Balancing innovation and food safety
As we set our sights on becoming a food innovation hub, food safety is an essential element. Food regulatory ecosystems need to keep pace with innovations, and this is best achieved when we share knowledge and experiences. Just last week, Singapore hosted the Global Summit on Regulatory Science, an annual conference organised by the Global Coalition for Regulatory Science Research. Participants from across five continents gathered to discuss how regulatory science could address food safety concerns associated with the advances in nanotechnology, as well as their applications in food production.
A participant at the Global Summit on Regulatory Science 2022, an annual conference aimed at enhancing the translation of science into regulatory applications globally
Novel food is another area that has much potential to supplement food security. Novel food production utilises less land, smaller carbon footprint compared to conventional animal proteins. Innovations in this area are progressing rapidly. To enable innovations while regulating the safety of such foods, the Singapore Food Agency has in place the novel food regulatory framework. The framework facilitates companies producing novel food products to conduct safety assessments of their products for SFA’s review before they are permitted for sale. The guidance provided to companies is regularly updated with additional details on food safety information.

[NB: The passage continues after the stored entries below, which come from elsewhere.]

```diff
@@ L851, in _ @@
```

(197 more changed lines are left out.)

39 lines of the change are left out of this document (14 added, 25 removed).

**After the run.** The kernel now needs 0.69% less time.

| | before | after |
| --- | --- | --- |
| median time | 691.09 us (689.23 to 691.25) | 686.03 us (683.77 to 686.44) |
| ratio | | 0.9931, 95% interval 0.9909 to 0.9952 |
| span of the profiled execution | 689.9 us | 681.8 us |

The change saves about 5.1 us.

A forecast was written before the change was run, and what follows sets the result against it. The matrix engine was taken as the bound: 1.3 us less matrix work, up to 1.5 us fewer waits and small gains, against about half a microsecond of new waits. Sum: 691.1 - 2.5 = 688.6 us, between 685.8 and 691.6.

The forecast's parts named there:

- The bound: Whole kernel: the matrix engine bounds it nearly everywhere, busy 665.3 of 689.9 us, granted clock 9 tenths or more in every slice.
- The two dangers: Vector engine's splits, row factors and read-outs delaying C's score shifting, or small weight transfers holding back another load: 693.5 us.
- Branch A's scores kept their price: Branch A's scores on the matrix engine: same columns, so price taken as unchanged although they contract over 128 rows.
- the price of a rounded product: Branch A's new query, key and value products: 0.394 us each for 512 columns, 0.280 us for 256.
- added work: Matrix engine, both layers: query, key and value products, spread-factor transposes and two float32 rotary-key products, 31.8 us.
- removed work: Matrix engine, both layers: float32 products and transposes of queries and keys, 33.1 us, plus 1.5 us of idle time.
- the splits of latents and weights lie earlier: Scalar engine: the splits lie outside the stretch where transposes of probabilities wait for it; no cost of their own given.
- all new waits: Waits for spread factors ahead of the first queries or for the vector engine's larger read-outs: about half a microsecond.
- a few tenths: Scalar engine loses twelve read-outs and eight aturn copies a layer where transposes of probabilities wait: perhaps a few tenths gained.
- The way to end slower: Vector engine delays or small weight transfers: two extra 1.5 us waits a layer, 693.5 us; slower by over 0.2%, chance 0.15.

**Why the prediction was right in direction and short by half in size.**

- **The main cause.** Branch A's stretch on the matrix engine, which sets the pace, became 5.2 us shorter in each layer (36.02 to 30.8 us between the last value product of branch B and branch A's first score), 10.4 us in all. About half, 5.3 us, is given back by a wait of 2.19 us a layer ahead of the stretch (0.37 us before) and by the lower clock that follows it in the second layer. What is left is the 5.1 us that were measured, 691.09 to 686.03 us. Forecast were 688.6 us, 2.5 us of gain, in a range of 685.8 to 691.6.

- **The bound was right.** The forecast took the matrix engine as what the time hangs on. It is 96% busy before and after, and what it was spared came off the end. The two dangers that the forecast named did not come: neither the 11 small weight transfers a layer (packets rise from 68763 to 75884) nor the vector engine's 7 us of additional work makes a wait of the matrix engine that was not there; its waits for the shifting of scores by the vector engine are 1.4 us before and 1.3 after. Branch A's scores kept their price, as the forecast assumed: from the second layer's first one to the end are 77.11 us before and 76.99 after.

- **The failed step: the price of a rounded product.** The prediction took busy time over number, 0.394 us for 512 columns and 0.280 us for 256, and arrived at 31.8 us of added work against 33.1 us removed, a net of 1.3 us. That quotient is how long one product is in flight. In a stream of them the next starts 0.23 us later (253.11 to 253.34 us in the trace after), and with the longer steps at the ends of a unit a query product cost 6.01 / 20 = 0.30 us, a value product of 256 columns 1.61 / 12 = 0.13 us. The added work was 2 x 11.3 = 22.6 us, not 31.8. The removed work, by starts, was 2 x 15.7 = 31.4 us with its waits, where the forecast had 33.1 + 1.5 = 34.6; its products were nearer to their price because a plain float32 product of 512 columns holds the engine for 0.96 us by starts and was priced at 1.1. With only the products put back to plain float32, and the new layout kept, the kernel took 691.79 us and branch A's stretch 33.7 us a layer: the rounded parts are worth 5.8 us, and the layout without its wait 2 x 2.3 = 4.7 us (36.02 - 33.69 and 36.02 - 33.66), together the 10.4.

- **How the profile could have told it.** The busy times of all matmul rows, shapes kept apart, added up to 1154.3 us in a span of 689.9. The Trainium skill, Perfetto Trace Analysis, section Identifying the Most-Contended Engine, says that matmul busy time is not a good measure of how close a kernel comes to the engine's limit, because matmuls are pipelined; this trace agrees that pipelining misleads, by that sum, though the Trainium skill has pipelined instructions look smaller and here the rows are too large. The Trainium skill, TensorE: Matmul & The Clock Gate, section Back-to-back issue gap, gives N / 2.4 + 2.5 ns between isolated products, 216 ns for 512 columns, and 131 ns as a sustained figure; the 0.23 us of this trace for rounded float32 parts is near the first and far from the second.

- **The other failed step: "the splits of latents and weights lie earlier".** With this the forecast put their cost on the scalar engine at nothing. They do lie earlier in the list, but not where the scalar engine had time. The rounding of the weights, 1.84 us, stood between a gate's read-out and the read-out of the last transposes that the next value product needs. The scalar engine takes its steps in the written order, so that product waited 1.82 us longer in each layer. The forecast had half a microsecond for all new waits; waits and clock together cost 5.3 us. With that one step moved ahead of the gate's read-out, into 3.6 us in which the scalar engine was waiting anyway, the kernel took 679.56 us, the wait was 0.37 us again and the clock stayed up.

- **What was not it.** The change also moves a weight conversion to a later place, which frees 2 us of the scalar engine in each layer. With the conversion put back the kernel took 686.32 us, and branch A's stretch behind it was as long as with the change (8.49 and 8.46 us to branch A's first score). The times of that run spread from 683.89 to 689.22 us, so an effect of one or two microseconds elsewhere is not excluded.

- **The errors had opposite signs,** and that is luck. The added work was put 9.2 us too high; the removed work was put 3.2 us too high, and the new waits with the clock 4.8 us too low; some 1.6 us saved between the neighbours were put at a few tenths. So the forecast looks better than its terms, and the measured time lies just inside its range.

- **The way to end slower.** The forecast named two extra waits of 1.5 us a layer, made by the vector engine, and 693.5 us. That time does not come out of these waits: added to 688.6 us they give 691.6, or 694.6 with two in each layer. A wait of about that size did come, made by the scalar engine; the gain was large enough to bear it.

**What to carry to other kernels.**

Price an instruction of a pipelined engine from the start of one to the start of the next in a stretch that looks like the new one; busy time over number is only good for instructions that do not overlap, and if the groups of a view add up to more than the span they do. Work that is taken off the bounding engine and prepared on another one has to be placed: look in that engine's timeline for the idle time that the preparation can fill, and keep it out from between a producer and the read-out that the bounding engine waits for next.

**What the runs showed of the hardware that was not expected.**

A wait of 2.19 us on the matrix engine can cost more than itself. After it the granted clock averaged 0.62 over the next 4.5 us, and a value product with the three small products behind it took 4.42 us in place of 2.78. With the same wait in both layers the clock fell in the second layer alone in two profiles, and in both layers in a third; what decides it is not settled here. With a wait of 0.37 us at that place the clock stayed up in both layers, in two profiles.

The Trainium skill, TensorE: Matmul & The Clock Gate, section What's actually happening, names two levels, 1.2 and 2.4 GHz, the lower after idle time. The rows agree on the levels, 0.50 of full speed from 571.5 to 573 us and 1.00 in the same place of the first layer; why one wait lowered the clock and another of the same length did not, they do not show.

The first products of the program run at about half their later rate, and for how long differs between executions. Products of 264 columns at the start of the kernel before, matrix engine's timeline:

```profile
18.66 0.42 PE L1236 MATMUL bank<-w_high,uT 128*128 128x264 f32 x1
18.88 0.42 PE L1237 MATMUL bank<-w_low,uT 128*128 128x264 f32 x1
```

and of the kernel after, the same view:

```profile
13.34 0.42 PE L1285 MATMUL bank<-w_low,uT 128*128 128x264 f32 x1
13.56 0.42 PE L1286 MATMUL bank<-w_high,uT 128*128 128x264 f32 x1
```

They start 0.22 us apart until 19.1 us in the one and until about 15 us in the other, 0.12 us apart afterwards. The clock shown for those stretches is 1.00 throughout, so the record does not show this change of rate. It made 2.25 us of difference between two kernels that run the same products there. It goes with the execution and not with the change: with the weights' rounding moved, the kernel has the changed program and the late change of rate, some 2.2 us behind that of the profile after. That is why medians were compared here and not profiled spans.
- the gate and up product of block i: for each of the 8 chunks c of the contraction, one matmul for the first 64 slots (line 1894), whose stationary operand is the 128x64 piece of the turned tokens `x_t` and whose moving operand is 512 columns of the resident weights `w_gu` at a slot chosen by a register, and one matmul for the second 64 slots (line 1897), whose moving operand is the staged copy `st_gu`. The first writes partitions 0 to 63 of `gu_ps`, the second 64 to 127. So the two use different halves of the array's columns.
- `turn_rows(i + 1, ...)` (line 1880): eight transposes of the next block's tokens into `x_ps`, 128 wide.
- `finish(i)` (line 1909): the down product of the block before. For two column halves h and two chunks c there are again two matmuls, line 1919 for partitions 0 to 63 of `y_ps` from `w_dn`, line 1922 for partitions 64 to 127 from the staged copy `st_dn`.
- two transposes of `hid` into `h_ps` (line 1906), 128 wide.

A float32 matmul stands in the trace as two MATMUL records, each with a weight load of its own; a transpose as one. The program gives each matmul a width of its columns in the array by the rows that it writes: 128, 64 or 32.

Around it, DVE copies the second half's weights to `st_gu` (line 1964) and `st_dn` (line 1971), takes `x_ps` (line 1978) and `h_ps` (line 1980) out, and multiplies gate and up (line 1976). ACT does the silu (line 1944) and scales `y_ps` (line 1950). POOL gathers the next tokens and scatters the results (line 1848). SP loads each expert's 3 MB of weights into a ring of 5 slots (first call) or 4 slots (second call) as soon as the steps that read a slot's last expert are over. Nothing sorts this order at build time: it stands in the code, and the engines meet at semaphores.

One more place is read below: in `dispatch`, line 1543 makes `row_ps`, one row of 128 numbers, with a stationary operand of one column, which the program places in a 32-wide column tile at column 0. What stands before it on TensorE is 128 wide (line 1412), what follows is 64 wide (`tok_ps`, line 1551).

Two years ago, Singapore became the first regulatory authority to allow cultured meat to be sold. Just recently, we approved for sale food products containing Solein, a microbial protein. Solein is produced without the rearing of animals or the use of agriculture, and has the potential to complement existing proteins. It is produced by Finnish company Solar Foods with a microorganism. We will continue to work closely with the industry to balance food safety and innovation.
Achieving a secure and sustainable agri-food system in Asia will not happen overnight. It requires holistic planning, strong support, and deep collaboration from stakeholders including governments, farmers, and researchers. With climate change happening, we must act now. I hope that we will continue working together and tapping on one another’s strengths and resources.
International events like this provide a platform for the exchange of ideas, learn about the latest agri-food technologies and innovations, and build networks to develop a vibrant and sustainable food production eco-system. I wish all participants a meaningful and fruitful time, and I hope to see innovative and sustainable solutions arise from this event.
*The award of the Lim Chu Kang design consultancy tender was announced on 9 November 2022.